中国が宇宙で米国に対する軍事態勢を新たに強化し始めた――。

 最近、米国の議会政策諮問機関が報告を発表し、中国のそんな動きを明らかにした。

 中国の習近平国家主席は6月7日に訪米してオバマ大統領との米中首脳会談に臨むが、そうした対米協調の姿勢の背後では、宇宙をも使って対米軍事能力の強化に励むという別の顔もあるということだろう。

 米国議会の超党派の対中政策諮問機関「米中経済安保調査委員会」は5月下旬、「中国のミサイル発射は新たな対衛星破壊能力の実験か」と題する報告を公表した。この報告は委員会全体ではなく一部の専門スタッフにより作成されたというが、もちろん委員会としての承認があっての公表だった。

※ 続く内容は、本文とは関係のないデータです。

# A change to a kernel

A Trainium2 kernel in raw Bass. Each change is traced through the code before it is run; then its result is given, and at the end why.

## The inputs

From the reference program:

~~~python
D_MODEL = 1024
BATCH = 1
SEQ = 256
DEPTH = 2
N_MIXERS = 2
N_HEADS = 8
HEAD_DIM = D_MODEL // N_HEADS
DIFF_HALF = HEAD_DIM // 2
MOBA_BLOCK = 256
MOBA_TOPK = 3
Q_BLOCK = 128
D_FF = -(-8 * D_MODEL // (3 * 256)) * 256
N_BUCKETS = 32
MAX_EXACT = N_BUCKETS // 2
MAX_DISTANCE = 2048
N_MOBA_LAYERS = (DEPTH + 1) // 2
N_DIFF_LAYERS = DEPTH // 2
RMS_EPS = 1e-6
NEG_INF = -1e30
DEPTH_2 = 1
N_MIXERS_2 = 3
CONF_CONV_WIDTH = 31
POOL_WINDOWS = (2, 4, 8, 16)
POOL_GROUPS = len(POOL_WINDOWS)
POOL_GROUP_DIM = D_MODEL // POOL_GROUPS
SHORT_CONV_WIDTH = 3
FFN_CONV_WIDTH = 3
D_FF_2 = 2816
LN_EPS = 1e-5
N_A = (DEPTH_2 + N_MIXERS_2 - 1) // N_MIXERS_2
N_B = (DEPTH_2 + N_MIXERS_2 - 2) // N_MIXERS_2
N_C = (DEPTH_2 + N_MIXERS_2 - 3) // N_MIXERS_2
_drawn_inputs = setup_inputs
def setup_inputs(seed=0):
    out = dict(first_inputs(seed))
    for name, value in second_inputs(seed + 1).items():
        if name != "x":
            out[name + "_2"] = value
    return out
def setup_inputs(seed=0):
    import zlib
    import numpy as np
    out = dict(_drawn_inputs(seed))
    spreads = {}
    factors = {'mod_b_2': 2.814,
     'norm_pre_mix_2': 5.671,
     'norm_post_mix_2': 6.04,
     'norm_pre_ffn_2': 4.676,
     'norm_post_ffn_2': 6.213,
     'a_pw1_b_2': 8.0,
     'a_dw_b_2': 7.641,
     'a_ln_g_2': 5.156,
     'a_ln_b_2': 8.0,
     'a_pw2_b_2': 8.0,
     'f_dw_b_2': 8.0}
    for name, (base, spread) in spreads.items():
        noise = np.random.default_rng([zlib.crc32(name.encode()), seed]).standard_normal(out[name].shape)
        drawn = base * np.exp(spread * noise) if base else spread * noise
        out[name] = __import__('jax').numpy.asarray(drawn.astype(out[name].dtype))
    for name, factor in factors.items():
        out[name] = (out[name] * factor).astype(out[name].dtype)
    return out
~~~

 この報告は、中国当局が5月13日に四川省の西昌にある衛星発射センターから打ち上げた巨大な弾道ミサイルの意味についての分析である。

 中国側の発表や報道によると、中国科学院の国家宇宙科学研究センターが打ち上げたこのミサイルは長距離観測ロケット「鲲鵬(Kunpeng)七号(KP-7)」だという。その名の「鲲鵬」は、「鲲」という巨大な魚が「鵬」という巨大な鳥に化けたという伝説に由来するとされていた。このミサイルは高空観測用の観測ロケットだと発表された。

 米国側の観測では、このミサイルは高度2万マイルにまでも達し、ミサイルとしては世界でこれまで最も高い弾道軌道に到達したという。

中国は非軍事の科学的な実験だと言うが・・・

 さて、この異様なほど高度に達したミサイルに中国はどのような目的を託しているのか。

 中国側は、高空の自然データを集める非軍事の科学的な実験なのだと宣言する。しかし米国の国防総省では、実はこのミサイルの開発は、新しい衛星破壊兵器(ASAT)の能力を実験するために行われたものと見ているという。前述の米中経済安保調査委員会の報告は、米国側のそうした認識について明らかにしていた。